Peringatan: Fitur SKMT dan SKBK diluncurkan pada 1 Maret 2016 malam. Saat Penulis mencoba menggunakannya beberapa kali, terdapat beberapa bug dan kejanggalan. Karena itu, penulis tidak menyarankan untuk mencetak SKMT dan SKBK pada satu dua hari ini.

Cara dan langkah untuk mencetak SKMT bisa disimak dalam video tutorial sebagai mana berikut ini:



Keterangan:

  1. Pada dasbor SKBK & SKMT akan muncul kotak bertuliskan nama RA/Madrasah. Jika kotak tersebut berwarna merah berarti proses cetak SKMT tidak dapat dilanjutkan kerena S25a belum diajukan dan disetujui oleh Admin Kabupaten/Kota. Sebaliknya jika telah disetujui maka kotak akan berwarna hijau.
  2. Bagi guru yang mengajar di lebih dari satu sekolah, maka akan terdapat kotak bertuliskan nama sekolah/madrasah sejumlah madrasah/sekolah tempat mengajar.
  3. Bagi guru sebagaimana tersebut di nomor dua, maka yang bersangkutan akan mencetak formulir S29 sejumlah madrasah/sekolah tempat mengajar.
  4. Setelah SKMT tercetak, PTK dapat memantau kemajuan proses Persetujuan SKMT dan Ajuan SKBK di akun PTK masing-masing.

Demikianlah syarat, prosedur, dan cara mencetak SKMT dan Ajuan SKBK bagi guru RA/Madrasah di bawah naungan Kementerian Agama.

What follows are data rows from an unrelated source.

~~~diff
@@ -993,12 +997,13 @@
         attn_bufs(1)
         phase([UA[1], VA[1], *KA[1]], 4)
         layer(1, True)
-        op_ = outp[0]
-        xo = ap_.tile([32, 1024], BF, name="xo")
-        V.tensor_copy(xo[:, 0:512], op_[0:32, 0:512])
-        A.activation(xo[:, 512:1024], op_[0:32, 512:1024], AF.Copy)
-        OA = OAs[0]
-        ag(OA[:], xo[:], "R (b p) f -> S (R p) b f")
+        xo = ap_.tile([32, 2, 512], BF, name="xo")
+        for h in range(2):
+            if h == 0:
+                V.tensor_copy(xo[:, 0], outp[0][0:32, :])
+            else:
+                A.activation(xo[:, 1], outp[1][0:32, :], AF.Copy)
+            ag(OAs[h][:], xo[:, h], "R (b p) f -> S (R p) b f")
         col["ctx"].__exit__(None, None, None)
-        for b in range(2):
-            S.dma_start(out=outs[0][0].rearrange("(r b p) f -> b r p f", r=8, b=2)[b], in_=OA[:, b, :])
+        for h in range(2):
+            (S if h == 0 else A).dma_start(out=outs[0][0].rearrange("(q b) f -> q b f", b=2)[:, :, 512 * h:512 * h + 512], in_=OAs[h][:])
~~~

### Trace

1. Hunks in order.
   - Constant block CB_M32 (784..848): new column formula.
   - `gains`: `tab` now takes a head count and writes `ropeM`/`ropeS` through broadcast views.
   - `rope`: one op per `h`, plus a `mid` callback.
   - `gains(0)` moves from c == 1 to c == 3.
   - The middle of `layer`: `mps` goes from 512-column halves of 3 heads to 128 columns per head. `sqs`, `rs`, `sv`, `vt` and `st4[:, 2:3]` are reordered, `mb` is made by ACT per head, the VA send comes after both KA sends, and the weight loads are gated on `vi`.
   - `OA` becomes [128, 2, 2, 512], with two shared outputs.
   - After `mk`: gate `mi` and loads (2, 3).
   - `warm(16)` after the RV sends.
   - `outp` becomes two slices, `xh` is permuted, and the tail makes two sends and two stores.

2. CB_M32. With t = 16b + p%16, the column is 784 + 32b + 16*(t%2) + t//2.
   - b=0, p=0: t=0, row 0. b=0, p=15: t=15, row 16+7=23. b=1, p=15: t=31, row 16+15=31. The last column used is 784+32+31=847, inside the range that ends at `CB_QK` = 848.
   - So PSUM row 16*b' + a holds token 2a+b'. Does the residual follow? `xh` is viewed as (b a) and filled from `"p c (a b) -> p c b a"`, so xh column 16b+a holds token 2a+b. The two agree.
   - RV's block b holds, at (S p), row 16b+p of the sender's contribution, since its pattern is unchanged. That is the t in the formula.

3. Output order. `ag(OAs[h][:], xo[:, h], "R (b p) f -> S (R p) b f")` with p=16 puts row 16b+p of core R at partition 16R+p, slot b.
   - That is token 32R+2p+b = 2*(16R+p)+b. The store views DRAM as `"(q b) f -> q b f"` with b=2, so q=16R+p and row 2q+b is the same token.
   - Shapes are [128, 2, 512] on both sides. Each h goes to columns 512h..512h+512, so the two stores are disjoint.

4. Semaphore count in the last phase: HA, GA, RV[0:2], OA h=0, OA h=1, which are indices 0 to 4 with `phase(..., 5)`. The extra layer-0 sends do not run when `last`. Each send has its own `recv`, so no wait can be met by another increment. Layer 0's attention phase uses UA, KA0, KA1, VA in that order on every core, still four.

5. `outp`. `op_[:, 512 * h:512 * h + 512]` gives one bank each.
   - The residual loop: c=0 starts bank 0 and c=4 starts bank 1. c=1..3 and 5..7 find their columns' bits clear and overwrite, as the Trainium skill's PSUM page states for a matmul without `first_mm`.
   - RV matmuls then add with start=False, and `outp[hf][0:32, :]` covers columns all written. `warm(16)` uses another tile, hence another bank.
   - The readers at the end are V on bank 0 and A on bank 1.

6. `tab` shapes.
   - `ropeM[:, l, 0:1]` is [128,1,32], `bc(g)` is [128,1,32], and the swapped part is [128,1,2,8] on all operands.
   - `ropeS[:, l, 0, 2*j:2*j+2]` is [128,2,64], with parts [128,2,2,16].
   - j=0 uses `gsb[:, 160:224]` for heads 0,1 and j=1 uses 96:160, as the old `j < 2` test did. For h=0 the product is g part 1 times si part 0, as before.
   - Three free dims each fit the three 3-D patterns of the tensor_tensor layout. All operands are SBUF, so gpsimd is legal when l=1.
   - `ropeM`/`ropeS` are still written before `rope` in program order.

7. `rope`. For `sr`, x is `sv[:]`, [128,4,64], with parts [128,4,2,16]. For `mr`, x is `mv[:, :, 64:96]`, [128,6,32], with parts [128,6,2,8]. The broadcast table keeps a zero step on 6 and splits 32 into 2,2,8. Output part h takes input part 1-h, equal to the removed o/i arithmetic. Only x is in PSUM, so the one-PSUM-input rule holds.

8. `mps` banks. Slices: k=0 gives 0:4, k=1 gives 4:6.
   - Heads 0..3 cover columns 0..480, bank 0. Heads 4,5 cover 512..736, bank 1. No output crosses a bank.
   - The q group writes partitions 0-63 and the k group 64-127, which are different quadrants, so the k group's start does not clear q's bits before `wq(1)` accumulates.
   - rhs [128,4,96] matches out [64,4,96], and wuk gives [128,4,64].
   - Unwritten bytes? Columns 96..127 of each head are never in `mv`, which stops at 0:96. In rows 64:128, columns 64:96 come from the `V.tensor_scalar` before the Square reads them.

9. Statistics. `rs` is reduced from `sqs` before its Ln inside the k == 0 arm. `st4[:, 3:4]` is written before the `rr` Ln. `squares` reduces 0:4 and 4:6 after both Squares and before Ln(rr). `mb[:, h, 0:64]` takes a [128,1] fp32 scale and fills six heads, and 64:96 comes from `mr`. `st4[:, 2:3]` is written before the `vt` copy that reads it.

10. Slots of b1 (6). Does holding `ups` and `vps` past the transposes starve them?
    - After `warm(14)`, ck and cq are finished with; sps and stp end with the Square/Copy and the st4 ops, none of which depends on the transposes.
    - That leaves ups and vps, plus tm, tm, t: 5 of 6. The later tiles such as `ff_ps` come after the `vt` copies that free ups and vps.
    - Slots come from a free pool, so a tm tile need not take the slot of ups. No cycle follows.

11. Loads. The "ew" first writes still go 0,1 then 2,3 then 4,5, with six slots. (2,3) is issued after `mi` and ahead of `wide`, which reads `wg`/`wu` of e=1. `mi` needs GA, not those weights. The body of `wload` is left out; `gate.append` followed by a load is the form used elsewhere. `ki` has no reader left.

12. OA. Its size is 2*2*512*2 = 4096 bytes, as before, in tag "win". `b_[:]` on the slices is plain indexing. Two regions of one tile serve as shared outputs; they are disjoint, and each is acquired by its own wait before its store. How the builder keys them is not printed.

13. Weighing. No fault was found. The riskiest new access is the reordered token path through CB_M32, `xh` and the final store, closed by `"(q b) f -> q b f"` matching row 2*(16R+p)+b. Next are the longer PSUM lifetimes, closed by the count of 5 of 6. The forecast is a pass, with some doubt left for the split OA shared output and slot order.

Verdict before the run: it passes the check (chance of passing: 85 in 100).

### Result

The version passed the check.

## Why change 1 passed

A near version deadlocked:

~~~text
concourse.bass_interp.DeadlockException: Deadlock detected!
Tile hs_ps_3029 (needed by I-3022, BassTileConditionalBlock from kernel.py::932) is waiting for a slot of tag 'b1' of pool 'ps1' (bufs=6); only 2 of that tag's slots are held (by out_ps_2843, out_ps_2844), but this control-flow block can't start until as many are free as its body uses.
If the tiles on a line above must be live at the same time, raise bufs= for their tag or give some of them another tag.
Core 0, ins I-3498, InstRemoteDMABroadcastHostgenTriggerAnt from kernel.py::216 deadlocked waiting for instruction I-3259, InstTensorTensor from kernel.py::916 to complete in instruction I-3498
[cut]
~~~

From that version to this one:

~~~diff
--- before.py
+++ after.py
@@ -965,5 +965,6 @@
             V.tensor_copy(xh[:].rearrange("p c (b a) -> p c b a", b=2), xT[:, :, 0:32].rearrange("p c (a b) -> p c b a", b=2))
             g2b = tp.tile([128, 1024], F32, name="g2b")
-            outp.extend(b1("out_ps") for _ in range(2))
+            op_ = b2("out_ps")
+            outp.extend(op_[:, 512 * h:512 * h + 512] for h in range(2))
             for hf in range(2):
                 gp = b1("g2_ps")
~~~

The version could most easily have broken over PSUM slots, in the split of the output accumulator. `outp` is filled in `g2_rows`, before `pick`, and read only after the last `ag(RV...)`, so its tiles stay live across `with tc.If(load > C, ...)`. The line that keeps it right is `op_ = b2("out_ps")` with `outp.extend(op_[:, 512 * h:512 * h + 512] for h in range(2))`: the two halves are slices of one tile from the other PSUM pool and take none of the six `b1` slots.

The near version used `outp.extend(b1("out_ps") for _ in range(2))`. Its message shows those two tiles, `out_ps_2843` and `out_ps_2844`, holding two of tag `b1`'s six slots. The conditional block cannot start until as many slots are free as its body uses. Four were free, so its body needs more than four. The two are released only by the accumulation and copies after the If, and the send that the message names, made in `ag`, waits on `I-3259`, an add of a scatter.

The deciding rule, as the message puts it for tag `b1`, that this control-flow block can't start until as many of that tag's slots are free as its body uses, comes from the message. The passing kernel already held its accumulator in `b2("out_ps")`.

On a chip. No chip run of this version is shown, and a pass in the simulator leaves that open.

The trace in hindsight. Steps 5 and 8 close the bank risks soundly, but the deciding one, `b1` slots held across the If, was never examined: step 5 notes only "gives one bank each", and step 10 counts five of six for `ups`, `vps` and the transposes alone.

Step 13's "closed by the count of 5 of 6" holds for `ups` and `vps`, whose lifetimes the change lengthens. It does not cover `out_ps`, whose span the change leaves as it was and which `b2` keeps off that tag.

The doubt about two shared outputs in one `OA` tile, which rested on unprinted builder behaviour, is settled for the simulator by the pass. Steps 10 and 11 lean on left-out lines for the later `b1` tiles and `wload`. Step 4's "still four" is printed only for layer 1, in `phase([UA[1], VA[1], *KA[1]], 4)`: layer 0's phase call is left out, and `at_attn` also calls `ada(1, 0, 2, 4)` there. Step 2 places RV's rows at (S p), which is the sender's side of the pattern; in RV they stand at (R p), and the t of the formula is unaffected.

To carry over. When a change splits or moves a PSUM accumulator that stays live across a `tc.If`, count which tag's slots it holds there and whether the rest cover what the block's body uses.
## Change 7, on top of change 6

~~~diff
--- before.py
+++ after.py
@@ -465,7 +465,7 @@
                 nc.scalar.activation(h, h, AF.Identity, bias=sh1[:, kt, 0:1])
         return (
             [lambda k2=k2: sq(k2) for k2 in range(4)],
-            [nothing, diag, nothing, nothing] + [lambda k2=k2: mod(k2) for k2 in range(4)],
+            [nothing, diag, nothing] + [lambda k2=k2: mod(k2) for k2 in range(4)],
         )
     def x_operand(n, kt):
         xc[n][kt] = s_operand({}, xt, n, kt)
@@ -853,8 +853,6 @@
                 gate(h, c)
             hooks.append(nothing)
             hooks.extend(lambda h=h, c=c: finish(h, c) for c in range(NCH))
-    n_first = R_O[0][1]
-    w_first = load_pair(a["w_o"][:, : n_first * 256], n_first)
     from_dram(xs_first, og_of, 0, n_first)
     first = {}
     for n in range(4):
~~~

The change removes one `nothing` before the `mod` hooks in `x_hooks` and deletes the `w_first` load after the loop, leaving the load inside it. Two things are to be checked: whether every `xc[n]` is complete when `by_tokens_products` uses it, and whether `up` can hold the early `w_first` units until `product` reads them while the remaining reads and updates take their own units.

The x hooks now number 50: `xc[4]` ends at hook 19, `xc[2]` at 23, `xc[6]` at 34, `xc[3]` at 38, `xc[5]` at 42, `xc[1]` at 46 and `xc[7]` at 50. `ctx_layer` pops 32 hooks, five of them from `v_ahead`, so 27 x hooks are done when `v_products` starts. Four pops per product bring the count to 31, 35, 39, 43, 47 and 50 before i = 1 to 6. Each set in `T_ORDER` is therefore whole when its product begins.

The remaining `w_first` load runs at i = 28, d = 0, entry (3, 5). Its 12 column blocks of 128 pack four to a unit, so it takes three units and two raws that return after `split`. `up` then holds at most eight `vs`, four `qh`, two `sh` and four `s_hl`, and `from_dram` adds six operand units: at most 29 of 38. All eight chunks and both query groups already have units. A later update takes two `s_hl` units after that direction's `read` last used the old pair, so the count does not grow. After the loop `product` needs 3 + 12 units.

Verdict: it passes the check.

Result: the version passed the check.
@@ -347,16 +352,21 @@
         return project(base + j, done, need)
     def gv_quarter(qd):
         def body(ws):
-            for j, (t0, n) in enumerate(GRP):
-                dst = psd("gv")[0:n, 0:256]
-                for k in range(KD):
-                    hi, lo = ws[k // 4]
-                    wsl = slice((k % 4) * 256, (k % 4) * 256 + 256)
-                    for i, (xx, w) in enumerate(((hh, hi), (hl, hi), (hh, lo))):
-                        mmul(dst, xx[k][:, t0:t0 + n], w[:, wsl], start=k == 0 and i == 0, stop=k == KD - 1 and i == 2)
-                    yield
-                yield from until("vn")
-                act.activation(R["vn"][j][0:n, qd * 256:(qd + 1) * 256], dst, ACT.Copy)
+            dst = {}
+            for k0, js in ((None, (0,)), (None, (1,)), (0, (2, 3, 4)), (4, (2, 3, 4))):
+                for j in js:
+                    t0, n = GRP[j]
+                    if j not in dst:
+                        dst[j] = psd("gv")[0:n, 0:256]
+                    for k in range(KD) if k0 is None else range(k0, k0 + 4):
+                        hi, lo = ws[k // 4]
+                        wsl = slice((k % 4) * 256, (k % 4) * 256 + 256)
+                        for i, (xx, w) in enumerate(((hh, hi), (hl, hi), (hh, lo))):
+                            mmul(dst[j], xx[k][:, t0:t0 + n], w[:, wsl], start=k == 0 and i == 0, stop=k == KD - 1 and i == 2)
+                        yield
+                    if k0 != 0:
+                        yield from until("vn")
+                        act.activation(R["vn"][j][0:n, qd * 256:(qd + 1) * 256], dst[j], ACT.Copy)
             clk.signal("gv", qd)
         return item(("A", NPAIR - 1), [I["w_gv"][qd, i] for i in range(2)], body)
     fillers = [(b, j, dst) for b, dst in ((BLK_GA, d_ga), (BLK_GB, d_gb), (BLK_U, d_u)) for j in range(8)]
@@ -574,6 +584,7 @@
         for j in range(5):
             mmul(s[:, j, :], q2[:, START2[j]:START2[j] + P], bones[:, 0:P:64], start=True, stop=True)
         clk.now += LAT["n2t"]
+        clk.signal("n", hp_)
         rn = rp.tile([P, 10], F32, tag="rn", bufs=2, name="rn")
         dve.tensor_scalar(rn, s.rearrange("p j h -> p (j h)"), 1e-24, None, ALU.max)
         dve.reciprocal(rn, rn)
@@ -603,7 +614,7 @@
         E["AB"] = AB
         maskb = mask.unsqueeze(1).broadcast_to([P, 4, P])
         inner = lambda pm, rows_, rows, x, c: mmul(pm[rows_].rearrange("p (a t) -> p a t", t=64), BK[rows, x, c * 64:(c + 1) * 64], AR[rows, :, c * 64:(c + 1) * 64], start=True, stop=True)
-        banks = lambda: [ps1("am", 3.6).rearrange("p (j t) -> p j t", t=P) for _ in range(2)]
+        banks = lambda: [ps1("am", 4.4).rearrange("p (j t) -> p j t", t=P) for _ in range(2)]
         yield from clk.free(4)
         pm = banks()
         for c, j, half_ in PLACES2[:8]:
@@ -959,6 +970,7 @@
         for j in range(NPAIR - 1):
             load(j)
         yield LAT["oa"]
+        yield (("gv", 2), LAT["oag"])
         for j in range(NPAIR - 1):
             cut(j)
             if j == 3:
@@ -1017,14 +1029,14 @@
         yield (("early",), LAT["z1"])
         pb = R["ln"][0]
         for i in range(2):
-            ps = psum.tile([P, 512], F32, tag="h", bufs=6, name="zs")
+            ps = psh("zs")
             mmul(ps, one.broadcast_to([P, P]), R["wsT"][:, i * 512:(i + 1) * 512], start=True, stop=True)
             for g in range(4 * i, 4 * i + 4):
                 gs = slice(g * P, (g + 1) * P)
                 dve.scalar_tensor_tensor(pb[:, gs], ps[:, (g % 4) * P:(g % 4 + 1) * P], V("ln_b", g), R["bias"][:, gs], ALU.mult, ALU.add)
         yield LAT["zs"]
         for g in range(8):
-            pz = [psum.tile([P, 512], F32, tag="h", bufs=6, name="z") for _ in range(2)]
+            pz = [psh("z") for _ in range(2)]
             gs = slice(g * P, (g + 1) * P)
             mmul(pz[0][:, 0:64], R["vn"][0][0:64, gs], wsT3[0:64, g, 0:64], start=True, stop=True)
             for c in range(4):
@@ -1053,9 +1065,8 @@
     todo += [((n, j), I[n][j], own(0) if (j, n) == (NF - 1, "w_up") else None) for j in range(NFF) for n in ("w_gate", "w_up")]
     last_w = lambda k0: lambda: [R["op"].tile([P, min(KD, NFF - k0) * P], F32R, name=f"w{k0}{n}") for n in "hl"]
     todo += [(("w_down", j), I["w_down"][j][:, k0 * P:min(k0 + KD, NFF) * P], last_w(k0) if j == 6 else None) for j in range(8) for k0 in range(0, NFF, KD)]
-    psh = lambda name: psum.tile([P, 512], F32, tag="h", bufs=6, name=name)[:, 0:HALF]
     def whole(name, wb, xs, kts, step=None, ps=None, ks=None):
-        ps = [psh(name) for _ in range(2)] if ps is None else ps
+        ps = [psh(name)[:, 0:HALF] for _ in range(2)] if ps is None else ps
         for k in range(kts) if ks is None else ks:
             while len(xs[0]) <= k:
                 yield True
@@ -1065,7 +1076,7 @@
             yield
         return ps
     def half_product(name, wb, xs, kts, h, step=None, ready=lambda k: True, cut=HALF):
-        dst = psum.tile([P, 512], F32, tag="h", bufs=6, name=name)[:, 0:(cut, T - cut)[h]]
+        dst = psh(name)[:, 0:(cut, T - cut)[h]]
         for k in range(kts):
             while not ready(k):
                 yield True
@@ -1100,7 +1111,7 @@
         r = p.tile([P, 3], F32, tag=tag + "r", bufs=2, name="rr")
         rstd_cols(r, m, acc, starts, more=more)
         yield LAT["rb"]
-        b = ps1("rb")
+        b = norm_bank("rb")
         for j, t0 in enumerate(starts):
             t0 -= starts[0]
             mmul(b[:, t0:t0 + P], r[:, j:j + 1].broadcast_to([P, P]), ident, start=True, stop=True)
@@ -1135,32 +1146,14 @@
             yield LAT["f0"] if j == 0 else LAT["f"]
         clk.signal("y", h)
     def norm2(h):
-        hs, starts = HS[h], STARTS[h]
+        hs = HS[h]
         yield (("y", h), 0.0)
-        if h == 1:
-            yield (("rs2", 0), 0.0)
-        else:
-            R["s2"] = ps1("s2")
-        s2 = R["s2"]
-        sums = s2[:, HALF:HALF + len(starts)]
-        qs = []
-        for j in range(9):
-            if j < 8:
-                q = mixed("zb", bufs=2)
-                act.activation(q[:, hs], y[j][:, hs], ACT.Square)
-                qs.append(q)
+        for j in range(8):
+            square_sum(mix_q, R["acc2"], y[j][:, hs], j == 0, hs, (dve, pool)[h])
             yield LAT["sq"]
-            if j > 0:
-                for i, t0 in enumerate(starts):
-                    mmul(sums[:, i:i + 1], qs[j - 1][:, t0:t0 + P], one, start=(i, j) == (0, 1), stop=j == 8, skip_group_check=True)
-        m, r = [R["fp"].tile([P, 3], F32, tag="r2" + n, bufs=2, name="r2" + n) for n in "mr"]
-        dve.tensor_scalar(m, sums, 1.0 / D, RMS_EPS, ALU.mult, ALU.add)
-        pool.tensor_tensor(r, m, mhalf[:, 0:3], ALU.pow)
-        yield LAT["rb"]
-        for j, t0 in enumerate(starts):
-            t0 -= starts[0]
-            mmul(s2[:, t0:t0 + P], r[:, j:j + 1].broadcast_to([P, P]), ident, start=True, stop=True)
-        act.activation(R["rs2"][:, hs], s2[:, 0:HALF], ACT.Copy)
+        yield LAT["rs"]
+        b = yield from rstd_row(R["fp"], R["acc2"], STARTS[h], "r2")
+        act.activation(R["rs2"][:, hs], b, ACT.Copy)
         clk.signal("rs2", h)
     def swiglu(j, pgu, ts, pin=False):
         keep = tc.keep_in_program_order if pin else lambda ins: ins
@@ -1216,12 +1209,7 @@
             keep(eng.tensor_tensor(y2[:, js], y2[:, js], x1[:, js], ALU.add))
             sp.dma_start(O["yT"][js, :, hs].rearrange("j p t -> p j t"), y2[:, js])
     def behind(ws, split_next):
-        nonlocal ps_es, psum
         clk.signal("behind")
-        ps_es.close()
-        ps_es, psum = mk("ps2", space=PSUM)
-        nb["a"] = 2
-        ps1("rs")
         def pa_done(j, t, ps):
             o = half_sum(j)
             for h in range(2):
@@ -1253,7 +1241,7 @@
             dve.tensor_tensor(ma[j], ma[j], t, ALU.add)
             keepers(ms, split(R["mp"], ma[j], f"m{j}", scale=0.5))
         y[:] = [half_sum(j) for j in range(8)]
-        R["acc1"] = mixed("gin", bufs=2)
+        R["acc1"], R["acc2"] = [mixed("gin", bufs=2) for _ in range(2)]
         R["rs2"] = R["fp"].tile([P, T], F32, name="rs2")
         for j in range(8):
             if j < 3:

Jangan terburu-buru untuk mencetak SKMT dan melakukan Ajuan SKBK mengingat masa verval Simpatika yang masih panjang (sampai 30 Juni 2016). Pastikan dulu data dan riwayat mengajar (termasuk tugas tambahan guru) di semester ini telah benar baru lakukan cetak SKMT dan SKBK.